Year after year, the selection committee's decision-making process is riddled with inconsistencies and completely suspect results. Unbeaten Florida State has been denied entry to the 4-team bracket. 3rd-ranked Oklahoma State has been knocked from the top 5 at the final moment after a nearly 50-point win. Miami's head-to-head result against Notre Dame pushed the Hurricanes into the bracket this season, but BYU's head-to-head result against SMU wasn't honored just a year ago.

I'm not claiming corruption, but I am claiming inconsistency via an unjust system. We've seen this play out year after year, and it's beginning to affect the way football teams and fans view the sport.

If a team will be punished for facing a top-ranked foe in the non-conference (a-la Texas losing to Ohio State), why not play weaker competition exclusively, removing any and all top-10 cross-conference matchups in future seasons and removing all excitement and intrigue from the calendar's opening weeks?

If the loser of a conference championship can be dropped in the rankings (such as BYU in this year's Big 12 Championship) in favor of teams that didn't even qualify for their own league's championship game, why not opt out of the game entirely and remove all risk from the equation?

Notre Dame is the first domino to fall, as the 11th-ranked Irish have opted out of a bowl game for their snub this season, declining an invitation to the Pop-Tarts Bowl and a meeting with 12th-ranked BYU.

The current system is rife with human error, and therefore is subject to human criticism. And that system is unique, being the only sport of this magnitude to construct its championship from the flawed judgement of observers, rather than being earned exclusively through competition.

Could you imagine if the NFL or MLB excluded a division champion from the postseason due to that division's apparent weakness? Or an NBA playoff that included the Los Angeles Lakers and Boston Celtics every season, regardless of record?

The fix for the College Football Playoff is simple: reward conference champions with a chance for the national championship by eliminating at-large bids entirely.

In this 10-team bracket, every slot is reserved for a conference champion, removing the need for a biased, imperfect selection committee and instead rewarding teams exclusively for winning on the field.

The philosophy behind this change is very logical. Think about it: why should a team claim the right to compete for the national championship when they can't even win their own conference?

If this were the format all along, would teams like Texas and Oklahoma have left the Big 12 to join the SEC? Would the Pac-12 have survived?
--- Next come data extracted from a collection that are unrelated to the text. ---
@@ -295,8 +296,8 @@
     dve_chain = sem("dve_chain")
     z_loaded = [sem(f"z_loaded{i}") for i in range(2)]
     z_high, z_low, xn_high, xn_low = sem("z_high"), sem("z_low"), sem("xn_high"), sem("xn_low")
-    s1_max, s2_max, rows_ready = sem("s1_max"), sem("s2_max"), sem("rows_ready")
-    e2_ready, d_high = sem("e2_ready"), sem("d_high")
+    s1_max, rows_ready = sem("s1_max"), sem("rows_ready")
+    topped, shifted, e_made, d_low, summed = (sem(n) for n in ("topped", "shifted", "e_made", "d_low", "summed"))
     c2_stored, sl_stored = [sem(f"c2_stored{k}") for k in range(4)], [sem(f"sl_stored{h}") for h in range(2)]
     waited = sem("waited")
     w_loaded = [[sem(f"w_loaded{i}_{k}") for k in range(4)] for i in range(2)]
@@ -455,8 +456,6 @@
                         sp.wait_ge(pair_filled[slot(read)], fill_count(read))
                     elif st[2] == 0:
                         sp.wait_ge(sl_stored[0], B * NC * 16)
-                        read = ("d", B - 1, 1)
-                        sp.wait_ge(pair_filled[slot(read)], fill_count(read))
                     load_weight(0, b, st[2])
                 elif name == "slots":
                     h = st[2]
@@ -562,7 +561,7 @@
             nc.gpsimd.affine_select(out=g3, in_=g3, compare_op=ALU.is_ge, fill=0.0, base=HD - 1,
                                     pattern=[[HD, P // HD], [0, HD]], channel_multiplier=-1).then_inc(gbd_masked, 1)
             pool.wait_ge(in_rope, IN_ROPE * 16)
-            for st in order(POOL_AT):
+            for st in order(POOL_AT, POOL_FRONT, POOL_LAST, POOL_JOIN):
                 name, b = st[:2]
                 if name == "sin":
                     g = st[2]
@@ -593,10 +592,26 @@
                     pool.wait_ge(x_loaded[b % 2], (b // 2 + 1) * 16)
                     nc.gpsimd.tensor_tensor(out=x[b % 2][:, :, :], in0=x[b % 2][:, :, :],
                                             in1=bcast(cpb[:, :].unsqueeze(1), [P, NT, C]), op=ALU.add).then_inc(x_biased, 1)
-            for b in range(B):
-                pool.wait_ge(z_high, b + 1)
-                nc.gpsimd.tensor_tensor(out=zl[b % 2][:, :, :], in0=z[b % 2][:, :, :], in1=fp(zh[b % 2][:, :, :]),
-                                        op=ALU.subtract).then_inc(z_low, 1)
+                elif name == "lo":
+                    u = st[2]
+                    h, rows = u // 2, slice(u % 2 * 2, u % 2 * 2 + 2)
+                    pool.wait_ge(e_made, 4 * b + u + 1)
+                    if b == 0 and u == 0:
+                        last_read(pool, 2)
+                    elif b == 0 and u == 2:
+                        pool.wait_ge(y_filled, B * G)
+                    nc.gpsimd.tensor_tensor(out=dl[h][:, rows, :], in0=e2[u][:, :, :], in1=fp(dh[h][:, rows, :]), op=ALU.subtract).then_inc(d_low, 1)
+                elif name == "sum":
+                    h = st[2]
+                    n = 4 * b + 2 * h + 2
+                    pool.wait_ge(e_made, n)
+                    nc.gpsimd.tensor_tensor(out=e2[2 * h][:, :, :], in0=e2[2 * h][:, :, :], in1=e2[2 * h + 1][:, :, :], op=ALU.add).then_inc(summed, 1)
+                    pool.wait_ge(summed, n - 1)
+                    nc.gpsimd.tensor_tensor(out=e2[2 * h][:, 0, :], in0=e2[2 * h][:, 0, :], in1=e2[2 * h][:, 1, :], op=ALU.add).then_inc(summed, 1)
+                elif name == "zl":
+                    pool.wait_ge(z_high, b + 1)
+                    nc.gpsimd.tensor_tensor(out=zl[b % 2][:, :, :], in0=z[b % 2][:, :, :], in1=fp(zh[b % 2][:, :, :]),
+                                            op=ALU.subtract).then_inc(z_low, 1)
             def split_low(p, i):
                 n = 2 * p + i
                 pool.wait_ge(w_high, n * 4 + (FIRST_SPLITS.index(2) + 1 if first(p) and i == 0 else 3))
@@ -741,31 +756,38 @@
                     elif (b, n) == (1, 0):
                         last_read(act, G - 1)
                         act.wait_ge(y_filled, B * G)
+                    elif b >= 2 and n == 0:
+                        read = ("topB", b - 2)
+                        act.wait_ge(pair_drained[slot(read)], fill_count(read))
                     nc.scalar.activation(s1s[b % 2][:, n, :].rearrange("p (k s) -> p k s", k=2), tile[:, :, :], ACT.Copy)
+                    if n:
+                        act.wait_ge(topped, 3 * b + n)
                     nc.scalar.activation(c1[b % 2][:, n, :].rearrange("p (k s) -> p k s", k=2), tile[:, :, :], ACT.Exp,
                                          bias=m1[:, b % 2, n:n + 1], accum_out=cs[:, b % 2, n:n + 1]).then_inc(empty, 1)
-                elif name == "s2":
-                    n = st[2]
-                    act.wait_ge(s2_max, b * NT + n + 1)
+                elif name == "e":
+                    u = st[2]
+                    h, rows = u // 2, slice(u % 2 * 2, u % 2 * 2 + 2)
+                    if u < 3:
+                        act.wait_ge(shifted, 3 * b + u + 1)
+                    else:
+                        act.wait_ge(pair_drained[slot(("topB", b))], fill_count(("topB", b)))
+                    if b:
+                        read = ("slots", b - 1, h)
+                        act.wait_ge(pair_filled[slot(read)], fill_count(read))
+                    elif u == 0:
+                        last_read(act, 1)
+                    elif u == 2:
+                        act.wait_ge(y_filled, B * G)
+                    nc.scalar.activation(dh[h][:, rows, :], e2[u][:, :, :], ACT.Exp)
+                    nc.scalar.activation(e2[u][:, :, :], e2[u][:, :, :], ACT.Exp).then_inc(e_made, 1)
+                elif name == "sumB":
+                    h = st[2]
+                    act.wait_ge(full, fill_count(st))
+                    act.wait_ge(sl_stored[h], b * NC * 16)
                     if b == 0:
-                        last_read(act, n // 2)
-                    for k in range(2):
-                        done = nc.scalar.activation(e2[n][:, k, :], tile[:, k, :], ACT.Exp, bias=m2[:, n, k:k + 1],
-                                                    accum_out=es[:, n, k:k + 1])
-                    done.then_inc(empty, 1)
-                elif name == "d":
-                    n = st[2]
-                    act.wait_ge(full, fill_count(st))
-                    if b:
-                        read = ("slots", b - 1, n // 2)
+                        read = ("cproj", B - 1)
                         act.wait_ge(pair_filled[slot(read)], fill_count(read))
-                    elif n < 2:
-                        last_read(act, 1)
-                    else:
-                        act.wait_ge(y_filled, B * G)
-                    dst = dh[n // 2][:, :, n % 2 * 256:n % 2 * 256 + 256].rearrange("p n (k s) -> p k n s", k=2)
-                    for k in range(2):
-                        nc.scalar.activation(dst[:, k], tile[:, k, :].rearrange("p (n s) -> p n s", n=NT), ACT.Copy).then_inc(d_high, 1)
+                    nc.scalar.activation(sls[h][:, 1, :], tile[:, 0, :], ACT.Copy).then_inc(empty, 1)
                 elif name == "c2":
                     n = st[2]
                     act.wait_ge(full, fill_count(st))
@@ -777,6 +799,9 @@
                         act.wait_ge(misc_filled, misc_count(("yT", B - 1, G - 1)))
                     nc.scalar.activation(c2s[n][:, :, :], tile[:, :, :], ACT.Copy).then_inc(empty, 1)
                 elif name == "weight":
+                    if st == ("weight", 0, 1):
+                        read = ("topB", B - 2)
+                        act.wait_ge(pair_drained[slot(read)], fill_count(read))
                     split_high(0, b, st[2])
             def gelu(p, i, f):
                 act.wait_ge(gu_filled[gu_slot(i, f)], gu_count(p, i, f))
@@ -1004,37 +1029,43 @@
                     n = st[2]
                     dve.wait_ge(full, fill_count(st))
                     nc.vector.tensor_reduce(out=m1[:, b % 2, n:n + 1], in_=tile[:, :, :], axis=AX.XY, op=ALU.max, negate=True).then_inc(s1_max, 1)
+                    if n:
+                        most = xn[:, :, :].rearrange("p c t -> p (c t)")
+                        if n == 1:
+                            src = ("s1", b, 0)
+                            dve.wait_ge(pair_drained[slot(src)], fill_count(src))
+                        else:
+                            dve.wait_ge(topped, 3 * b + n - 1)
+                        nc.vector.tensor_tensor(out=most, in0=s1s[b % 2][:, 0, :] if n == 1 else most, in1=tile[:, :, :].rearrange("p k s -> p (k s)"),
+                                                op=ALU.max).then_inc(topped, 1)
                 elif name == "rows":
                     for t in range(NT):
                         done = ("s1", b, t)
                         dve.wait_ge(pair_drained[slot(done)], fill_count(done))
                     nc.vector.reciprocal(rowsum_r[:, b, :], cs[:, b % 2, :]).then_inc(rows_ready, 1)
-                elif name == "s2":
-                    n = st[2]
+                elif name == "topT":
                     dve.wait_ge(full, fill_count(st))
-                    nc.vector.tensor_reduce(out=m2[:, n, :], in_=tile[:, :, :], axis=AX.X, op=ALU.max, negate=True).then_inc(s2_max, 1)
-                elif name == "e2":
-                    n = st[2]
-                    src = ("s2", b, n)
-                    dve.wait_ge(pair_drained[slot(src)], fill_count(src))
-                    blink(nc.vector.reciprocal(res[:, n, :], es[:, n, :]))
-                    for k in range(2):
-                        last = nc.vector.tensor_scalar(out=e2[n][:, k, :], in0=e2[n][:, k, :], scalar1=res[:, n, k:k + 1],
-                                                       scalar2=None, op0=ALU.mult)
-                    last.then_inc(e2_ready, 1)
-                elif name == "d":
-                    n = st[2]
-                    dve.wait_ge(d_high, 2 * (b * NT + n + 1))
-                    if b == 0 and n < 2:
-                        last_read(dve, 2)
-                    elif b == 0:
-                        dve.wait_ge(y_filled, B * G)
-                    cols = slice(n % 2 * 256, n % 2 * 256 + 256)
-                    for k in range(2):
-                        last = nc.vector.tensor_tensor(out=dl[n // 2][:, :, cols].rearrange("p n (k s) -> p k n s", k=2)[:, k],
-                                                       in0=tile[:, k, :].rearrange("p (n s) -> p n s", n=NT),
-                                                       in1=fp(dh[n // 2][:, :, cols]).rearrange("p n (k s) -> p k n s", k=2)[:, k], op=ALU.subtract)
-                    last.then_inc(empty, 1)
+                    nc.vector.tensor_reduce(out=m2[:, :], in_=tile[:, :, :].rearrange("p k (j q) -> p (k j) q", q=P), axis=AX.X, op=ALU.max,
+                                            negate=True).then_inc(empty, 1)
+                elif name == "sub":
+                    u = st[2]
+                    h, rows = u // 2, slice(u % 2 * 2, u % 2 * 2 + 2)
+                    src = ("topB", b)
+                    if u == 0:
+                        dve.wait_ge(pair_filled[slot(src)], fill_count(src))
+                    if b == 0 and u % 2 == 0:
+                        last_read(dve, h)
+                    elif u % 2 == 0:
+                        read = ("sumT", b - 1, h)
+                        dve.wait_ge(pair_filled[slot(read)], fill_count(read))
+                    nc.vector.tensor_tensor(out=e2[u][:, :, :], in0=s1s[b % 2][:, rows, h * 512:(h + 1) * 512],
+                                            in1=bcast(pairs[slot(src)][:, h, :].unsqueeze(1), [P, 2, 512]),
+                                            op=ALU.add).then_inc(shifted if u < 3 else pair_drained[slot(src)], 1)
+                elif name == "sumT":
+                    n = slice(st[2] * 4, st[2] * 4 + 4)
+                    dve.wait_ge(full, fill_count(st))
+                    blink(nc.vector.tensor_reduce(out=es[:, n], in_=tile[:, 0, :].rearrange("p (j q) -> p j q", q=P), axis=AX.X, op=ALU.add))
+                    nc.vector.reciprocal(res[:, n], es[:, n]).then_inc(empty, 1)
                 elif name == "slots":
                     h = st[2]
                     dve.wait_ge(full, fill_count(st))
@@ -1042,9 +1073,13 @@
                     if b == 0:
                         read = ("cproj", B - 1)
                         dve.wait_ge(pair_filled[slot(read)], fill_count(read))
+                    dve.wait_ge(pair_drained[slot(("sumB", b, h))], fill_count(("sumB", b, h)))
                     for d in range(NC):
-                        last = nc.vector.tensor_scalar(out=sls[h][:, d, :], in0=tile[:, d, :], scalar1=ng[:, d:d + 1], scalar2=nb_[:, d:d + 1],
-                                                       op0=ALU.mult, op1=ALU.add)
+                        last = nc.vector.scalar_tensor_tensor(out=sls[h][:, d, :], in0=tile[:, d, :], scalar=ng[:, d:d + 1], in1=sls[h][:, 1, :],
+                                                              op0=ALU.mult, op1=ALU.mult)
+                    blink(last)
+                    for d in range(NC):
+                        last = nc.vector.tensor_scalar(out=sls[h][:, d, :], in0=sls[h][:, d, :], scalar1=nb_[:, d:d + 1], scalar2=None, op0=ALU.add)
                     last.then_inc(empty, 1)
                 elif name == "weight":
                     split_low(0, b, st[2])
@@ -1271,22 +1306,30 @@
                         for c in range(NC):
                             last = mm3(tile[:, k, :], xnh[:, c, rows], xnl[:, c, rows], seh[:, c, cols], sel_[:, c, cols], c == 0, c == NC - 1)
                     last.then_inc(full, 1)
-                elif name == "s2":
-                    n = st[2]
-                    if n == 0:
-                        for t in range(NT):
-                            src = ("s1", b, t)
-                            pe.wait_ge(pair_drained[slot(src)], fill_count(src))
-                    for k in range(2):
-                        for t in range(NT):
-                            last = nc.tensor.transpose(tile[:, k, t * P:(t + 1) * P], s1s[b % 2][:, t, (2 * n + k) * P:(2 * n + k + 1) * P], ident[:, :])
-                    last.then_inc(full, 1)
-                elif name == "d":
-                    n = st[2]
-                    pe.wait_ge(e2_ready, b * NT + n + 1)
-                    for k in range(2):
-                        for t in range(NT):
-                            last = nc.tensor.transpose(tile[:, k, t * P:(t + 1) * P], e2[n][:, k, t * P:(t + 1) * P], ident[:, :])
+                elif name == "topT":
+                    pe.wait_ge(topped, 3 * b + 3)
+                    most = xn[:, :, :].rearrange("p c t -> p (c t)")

Could region-based conferences have remained the norm instead of the splintered, glued-together nightmare that today's landscape has become?

A money-first, integrity second mindset has poisoned decision-making criteria in one of the greatest sports on earth, college football. It's nearly unrecognizable next to the college football of just 15 years ago. When did competition become an afterthought? How have we built a system that celebrates brand recognition and revenue generation instead of equal opportunity and a clean slate at the dawn of every season.

NBC Sports' Nicole Auerbach summed up the dilemma incredibly.

"...where do we go from here? College football is a great sport with a bad process to select and seed its postseason participants. And unless something changes with the actual procedural steps and the selection criteria, it’s impossible to trust. It’s a group of people picking teams they like — based onvibes — behind closed doors."

College football has been fractured, but it doesn't have to stay that way. Is my proposal the antidote for the compromised state of the sport? Maybe, maybe not. Does the current system need to be destroyed? Absolutely.